L-Lactic Dehydrogenase from rabbit muscle

Research area: Cell Signaling

Lactic Dehydrogenase (LDH) has a total molecular weight of 140 kDa and is composed of 4 subunits which are designated M subunit (muscle) and H subunit (heart). These subunits may be mixed in any of 5 combinations (M4, M3H1, M2H2, MH3, and H4). Skeletal muscle contains LDH that is predominately M4 with some small amounts of M3H and traces of H2H2. The H and M subunits are quite similar in molecular weight, but differ substantially in amino acid composition. Rabbit muscle LDH dissociates into dimeric species (MW = ~70 kDa) in acetate-chloride at pH 5.0, the dissociation is reversible. Biochemistry, 13, 3527-3531 (1974). Oxidizes glyoxylate and lactate.
Isoelectric point: 8.4-8.6
Optimal pH : 7.5 .

L-Lactic Dehydrogenase from rabbit muscle has been used:

• as a component of activation and relaxing solution in ATPase activity and isometric steady-state tension measurements with muscle fiber
• in Trypanosoma congolense pyruvate kinase activity assay
• in pyruvate kinase (PK) assay with rice plastidic PK enzyme OsPK2

Also catalyzes the oxidation of other L-2-hydroxymonocarboxylic acids.

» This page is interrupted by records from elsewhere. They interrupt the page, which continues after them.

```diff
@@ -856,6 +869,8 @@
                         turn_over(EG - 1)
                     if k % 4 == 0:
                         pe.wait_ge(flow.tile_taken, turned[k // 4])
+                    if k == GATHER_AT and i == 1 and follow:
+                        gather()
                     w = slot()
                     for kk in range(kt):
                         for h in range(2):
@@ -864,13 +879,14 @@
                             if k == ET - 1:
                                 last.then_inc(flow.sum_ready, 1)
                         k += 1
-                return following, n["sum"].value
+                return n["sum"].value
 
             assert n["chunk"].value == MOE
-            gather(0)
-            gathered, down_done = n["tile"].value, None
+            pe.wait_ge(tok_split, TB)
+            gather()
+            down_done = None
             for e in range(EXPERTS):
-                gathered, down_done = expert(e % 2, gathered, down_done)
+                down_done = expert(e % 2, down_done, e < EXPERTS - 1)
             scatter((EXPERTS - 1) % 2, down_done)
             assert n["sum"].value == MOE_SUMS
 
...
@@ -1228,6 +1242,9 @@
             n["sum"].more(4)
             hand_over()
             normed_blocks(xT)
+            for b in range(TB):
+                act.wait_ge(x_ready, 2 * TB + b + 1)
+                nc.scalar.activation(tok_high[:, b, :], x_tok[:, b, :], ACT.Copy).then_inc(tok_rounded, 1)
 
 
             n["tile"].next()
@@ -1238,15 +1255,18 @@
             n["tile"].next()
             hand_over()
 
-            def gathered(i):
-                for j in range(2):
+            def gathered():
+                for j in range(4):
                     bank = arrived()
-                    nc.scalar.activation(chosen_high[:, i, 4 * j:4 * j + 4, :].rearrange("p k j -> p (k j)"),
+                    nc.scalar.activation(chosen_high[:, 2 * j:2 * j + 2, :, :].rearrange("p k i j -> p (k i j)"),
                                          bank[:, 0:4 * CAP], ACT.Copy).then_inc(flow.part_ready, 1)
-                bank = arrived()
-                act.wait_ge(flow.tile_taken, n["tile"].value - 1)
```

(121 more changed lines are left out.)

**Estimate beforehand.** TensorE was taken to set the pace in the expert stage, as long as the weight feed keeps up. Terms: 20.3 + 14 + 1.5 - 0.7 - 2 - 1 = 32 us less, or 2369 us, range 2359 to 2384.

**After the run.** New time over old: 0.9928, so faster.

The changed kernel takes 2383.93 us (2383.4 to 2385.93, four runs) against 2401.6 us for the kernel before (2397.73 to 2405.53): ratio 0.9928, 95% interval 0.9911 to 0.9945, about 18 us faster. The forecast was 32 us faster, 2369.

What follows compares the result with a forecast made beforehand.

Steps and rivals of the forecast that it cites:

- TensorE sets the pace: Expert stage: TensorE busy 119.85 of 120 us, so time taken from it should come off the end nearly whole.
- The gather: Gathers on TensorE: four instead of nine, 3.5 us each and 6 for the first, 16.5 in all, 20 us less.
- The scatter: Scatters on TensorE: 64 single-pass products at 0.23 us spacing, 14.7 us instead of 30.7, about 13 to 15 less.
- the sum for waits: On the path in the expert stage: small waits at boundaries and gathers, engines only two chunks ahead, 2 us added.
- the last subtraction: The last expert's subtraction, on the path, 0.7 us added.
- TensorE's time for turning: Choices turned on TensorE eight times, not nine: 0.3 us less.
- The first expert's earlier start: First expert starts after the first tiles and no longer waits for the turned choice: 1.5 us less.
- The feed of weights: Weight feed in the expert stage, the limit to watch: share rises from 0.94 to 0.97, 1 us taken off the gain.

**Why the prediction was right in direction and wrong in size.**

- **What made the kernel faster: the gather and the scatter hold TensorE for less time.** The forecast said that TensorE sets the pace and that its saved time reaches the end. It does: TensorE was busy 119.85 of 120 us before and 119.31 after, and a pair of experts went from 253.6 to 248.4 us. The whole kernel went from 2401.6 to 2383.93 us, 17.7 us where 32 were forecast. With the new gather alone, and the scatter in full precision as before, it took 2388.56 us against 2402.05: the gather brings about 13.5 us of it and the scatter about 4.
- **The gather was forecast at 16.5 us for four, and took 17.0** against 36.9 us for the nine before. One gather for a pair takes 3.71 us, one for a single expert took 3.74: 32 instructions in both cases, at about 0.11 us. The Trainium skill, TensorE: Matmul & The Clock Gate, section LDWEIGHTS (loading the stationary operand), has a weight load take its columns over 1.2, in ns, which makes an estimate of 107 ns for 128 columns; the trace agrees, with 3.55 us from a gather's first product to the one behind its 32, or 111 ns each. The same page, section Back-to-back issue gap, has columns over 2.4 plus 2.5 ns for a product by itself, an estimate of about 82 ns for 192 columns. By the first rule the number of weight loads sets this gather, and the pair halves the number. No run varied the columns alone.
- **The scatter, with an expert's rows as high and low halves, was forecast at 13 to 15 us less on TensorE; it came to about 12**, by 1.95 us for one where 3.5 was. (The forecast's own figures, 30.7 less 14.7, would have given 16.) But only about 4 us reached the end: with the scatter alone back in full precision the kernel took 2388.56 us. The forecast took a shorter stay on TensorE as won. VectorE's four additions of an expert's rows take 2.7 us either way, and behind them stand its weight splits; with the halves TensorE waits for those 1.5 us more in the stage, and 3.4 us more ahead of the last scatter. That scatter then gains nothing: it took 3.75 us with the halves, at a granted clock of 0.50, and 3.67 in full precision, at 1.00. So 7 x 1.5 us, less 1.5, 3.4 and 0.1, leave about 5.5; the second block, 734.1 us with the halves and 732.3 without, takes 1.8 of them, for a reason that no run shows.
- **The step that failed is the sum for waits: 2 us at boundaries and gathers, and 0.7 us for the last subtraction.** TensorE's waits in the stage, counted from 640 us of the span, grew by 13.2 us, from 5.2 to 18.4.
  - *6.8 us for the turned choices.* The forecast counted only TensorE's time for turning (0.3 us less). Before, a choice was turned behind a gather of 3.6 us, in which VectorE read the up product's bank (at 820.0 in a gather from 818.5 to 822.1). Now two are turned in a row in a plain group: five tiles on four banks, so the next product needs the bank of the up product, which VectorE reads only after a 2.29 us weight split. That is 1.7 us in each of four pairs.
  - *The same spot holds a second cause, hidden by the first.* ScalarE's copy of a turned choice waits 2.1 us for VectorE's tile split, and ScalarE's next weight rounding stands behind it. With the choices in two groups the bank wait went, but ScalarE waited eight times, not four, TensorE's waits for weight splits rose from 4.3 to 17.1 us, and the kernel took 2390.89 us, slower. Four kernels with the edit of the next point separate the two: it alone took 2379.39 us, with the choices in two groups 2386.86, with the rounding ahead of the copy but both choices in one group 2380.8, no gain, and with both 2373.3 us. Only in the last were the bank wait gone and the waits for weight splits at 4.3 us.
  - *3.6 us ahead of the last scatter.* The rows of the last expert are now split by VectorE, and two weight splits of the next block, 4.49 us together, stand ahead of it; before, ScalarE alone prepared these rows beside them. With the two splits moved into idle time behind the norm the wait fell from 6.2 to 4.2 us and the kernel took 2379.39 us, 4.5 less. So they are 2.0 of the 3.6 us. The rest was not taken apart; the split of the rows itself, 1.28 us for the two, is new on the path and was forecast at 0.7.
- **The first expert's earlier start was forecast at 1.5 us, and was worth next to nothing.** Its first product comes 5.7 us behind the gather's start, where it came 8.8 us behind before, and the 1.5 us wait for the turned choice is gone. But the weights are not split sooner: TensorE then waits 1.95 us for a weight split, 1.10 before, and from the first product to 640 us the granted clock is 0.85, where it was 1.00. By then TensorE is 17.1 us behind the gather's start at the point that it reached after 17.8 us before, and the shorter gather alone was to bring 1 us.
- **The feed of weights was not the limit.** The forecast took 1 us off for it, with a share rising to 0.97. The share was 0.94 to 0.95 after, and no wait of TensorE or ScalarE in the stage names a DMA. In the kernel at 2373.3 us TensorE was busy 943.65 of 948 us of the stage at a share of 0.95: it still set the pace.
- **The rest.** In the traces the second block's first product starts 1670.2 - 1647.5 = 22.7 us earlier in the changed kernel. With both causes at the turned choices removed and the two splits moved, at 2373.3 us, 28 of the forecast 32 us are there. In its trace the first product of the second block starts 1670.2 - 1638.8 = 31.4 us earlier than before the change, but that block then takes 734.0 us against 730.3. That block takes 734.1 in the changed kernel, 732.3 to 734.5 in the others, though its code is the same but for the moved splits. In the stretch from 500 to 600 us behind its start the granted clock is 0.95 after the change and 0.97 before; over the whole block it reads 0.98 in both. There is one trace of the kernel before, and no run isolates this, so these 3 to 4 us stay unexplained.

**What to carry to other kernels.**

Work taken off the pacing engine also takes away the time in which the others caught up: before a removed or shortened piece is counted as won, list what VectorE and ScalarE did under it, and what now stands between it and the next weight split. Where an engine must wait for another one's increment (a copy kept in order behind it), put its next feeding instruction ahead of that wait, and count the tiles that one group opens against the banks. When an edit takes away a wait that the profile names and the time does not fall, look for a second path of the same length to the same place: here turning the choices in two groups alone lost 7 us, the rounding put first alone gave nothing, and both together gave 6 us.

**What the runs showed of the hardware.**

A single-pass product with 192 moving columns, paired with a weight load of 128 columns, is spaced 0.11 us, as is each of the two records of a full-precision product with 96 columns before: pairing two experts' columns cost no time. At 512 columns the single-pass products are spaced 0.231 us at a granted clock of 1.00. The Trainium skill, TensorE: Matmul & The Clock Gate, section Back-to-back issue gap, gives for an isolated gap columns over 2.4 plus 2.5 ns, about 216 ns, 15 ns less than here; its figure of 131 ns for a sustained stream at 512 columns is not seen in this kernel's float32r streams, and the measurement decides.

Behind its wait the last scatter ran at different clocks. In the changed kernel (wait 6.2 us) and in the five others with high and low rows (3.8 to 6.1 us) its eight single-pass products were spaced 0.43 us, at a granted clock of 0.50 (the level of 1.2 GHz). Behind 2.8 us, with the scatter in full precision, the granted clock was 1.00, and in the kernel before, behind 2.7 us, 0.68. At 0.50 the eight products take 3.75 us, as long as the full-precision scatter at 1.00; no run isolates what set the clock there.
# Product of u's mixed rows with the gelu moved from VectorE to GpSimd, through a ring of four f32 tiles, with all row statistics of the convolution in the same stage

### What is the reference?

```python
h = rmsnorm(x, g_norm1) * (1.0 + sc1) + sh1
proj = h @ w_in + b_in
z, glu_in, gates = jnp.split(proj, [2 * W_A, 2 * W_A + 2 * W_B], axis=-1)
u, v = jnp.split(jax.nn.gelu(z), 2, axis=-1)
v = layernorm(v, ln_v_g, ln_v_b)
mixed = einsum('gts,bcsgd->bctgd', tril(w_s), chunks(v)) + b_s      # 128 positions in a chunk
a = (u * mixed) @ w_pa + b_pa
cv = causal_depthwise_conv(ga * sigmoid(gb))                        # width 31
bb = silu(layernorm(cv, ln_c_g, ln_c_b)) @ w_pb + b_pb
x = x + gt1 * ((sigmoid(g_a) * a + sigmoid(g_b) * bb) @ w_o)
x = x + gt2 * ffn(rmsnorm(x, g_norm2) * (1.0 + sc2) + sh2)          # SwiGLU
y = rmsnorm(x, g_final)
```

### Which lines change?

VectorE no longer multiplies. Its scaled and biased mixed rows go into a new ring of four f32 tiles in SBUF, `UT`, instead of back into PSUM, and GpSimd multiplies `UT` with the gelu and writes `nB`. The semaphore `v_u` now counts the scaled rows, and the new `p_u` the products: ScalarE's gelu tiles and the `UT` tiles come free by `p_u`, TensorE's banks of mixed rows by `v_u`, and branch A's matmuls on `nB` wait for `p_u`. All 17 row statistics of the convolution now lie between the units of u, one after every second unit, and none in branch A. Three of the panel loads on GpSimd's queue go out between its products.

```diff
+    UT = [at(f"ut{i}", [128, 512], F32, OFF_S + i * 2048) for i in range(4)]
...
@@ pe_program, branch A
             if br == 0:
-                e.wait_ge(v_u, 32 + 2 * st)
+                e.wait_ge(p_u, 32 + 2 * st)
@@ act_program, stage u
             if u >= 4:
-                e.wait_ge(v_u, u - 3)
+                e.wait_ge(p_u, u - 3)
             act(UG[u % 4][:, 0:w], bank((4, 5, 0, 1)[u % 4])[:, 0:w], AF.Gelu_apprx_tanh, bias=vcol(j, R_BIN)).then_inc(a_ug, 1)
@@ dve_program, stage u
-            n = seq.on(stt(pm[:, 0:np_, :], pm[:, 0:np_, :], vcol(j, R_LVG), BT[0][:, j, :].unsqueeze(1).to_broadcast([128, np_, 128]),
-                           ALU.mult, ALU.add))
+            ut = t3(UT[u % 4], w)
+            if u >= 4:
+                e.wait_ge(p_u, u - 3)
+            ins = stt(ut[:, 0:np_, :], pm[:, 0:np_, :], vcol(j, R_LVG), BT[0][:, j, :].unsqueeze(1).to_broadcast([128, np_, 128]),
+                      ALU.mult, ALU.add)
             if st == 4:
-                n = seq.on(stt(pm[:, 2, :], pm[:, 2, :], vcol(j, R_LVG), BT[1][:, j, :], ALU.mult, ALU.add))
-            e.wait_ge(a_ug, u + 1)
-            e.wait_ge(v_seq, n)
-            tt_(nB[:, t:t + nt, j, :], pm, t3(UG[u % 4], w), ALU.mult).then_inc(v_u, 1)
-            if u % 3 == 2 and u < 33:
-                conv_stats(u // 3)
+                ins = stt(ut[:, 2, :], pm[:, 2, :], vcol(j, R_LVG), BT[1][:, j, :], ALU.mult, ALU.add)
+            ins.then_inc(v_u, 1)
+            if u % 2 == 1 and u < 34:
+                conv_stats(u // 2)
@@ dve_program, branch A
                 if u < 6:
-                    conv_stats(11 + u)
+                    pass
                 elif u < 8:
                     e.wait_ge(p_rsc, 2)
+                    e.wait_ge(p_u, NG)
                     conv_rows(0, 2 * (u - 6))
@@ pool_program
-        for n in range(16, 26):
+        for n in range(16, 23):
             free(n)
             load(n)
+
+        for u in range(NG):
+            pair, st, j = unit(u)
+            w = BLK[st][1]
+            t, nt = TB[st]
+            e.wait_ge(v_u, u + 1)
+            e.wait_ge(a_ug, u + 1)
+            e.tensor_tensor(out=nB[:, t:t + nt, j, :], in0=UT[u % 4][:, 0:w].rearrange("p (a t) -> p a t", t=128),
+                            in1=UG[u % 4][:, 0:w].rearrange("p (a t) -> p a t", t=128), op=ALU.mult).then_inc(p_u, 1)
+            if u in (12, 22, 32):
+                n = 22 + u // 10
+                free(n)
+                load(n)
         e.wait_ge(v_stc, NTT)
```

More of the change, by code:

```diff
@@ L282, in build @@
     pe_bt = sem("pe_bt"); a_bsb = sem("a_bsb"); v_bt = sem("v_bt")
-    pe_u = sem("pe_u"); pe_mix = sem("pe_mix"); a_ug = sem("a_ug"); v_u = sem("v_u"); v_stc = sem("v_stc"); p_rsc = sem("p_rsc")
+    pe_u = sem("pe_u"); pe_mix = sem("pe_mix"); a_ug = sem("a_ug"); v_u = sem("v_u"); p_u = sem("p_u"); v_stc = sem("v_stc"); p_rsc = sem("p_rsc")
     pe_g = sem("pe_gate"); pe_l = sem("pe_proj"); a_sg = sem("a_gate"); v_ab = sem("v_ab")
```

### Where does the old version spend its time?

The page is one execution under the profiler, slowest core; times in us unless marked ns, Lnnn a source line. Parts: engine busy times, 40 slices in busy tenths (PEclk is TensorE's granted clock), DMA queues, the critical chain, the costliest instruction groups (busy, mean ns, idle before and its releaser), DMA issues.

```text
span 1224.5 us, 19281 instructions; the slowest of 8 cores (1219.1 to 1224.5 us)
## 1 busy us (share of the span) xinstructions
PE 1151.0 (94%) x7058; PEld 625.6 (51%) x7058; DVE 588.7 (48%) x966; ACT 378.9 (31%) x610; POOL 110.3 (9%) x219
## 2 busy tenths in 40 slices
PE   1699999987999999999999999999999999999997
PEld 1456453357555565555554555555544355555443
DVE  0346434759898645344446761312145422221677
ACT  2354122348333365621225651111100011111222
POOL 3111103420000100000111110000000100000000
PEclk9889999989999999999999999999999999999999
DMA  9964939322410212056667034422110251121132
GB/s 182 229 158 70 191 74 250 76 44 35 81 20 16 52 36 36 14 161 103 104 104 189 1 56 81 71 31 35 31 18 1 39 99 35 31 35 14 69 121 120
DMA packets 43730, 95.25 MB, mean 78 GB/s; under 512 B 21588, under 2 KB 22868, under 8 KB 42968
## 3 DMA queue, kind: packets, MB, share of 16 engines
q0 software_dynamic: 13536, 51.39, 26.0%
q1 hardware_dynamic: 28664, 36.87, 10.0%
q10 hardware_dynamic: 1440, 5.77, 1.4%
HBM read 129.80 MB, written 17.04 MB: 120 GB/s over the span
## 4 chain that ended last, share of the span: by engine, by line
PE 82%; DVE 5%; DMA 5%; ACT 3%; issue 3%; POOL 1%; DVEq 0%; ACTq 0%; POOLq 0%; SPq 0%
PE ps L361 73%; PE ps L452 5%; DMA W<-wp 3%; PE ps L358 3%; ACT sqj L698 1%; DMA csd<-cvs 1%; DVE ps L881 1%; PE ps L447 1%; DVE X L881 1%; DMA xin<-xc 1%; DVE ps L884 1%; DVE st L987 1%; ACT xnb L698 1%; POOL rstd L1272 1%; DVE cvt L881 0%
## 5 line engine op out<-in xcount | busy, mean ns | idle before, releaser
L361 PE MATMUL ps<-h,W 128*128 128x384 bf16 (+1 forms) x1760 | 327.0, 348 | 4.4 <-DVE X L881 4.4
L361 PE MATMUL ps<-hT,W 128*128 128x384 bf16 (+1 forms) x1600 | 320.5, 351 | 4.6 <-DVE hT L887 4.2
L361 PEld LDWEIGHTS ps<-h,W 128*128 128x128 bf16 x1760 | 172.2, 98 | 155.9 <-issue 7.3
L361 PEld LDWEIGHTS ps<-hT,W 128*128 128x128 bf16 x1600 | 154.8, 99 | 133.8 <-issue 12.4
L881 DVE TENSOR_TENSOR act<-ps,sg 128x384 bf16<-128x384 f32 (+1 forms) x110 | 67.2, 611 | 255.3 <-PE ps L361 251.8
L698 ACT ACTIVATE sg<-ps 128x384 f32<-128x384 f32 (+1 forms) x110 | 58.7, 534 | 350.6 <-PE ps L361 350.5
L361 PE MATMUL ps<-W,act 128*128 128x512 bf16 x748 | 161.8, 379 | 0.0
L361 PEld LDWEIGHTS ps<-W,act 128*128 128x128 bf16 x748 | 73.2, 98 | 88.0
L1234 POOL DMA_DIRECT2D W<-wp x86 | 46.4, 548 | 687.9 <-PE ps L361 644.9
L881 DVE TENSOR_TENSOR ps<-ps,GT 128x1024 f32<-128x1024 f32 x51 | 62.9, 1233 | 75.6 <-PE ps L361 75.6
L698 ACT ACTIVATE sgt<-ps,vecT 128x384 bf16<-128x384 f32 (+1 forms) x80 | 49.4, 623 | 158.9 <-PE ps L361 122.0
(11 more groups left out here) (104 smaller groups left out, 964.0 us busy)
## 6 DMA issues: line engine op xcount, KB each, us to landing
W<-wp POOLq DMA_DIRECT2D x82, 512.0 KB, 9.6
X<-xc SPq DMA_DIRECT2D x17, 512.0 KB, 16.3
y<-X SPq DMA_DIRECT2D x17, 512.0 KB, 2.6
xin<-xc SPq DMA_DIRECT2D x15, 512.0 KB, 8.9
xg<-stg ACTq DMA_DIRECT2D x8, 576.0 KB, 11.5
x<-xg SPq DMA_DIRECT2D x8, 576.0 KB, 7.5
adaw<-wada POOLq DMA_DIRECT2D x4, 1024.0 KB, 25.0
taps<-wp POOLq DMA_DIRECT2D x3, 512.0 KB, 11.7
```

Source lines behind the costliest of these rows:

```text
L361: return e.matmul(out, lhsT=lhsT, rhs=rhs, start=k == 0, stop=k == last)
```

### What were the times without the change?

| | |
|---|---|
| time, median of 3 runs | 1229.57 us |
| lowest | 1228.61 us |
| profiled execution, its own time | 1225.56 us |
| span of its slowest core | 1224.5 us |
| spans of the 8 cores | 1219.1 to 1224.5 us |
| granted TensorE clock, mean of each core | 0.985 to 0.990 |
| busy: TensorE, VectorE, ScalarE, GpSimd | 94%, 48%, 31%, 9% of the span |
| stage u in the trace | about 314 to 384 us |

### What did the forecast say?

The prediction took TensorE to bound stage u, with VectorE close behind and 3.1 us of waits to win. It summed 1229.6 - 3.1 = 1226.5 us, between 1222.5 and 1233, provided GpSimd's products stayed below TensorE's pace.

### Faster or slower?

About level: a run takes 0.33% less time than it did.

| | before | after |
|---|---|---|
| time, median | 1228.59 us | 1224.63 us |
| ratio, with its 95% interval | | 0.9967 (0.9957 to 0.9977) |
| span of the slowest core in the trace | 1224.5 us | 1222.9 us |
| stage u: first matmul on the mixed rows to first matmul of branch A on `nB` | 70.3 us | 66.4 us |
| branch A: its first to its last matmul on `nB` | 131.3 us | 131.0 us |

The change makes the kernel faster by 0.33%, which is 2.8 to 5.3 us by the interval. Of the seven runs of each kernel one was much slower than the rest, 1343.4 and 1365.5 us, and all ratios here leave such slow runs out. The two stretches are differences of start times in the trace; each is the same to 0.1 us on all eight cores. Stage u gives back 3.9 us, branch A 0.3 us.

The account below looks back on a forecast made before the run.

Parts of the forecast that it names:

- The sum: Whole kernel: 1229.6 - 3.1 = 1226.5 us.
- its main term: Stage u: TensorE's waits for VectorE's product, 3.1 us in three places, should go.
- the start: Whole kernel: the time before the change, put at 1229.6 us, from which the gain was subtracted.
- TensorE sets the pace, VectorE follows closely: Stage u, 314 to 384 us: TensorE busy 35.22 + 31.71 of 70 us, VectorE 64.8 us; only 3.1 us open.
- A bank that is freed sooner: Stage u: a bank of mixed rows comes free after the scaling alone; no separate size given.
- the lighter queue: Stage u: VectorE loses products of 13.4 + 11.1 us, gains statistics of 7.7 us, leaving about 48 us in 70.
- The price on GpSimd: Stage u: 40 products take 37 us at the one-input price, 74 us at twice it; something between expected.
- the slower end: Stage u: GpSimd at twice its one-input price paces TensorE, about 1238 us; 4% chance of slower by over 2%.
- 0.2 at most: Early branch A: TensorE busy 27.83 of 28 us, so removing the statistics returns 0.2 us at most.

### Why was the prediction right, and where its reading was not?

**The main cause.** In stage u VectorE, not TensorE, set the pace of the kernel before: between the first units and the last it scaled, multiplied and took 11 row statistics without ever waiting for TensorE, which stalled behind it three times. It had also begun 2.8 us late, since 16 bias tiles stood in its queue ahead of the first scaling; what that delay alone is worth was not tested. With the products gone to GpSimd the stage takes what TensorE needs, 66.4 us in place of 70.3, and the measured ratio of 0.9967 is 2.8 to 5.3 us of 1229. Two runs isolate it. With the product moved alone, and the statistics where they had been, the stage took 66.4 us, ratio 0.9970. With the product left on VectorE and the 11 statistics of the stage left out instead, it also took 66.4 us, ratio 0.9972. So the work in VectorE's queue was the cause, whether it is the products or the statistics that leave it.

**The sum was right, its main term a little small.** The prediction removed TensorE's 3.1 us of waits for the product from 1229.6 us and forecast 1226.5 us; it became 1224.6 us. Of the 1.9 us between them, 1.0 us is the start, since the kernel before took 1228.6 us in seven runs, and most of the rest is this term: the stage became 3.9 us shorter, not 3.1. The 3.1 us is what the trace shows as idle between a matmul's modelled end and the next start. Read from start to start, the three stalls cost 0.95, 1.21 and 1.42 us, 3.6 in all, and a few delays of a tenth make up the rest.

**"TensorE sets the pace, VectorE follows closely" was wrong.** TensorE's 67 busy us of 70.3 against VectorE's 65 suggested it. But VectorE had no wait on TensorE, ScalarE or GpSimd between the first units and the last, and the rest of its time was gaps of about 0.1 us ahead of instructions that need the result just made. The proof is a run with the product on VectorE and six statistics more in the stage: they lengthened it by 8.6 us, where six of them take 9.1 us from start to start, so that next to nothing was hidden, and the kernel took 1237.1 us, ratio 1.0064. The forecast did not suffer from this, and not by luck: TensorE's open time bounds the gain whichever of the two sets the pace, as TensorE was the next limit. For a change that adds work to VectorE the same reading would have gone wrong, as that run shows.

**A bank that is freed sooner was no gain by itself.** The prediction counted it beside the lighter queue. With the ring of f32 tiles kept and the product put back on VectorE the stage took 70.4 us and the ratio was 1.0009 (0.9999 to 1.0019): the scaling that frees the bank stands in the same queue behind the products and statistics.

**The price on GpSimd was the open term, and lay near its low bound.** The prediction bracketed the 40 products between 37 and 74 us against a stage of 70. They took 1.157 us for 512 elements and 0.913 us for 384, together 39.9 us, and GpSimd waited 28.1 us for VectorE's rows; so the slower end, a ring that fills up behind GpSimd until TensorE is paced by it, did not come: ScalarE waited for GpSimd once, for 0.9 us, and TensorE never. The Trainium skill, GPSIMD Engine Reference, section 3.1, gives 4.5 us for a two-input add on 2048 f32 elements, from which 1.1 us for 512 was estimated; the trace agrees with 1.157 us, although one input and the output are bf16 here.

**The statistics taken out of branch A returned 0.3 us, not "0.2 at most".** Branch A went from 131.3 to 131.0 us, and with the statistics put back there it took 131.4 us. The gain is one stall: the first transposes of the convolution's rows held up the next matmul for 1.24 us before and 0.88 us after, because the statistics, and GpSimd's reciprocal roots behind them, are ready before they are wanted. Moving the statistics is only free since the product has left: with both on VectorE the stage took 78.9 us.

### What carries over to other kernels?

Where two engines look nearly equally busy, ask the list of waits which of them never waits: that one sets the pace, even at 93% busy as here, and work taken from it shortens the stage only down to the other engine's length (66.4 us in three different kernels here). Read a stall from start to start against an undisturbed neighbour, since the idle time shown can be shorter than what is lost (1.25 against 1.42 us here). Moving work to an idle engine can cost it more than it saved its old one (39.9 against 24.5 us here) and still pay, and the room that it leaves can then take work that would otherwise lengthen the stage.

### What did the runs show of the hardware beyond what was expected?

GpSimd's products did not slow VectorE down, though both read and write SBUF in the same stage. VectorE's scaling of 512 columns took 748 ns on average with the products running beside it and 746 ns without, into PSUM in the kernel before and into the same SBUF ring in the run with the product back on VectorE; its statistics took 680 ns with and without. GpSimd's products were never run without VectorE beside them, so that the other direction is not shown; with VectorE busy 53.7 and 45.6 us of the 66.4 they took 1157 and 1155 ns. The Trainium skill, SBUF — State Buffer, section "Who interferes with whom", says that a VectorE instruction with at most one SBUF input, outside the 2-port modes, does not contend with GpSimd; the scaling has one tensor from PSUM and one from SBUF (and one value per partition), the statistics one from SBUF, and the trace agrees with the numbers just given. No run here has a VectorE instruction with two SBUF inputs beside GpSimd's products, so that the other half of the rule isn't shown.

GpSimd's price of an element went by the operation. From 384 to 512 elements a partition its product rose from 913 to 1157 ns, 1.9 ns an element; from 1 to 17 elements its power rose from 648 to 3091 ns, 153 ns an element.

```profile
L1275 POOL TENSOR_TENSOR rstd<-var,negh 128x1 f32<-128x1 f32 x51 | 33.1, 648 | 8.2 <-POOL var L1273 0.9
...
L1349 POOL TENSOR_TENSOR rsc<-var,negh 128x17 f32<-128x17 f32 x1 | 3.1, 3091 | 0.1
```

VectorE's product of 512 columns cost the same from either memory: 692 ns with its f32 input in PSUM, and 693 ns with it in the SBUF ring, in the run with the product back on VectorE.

Muscle-type Lactic Dehydrogenase (LDH) participates in metabolic pathways and its activity is essential for anaerobic glycolysis. LDH activity is inhibited by ascorbate. LDH regenerates nicotinamide adenine dinucleotide (NAD⁺) from NADH and is industrially useful in poly(lactic acid) production. In the absence of oxygen, LDH participates in a fermentation reaction, catalyzes pyruvate into lactic acid, and oxidizes nicotinamide adenine dinucleotide (NADH) to NAD⁺. Therefore, LDH mediates the production of NAD⁺ essential anaerobic glycolysis pathway. Through this LDH helps maintain the physiological and biochemical functions of the cell in the absence of oxygen.

Protein determined by biuret.

One unit will reduce 1.0 μmole of pyruvate to L-lactate per min at pH 7.5 at 37 °C.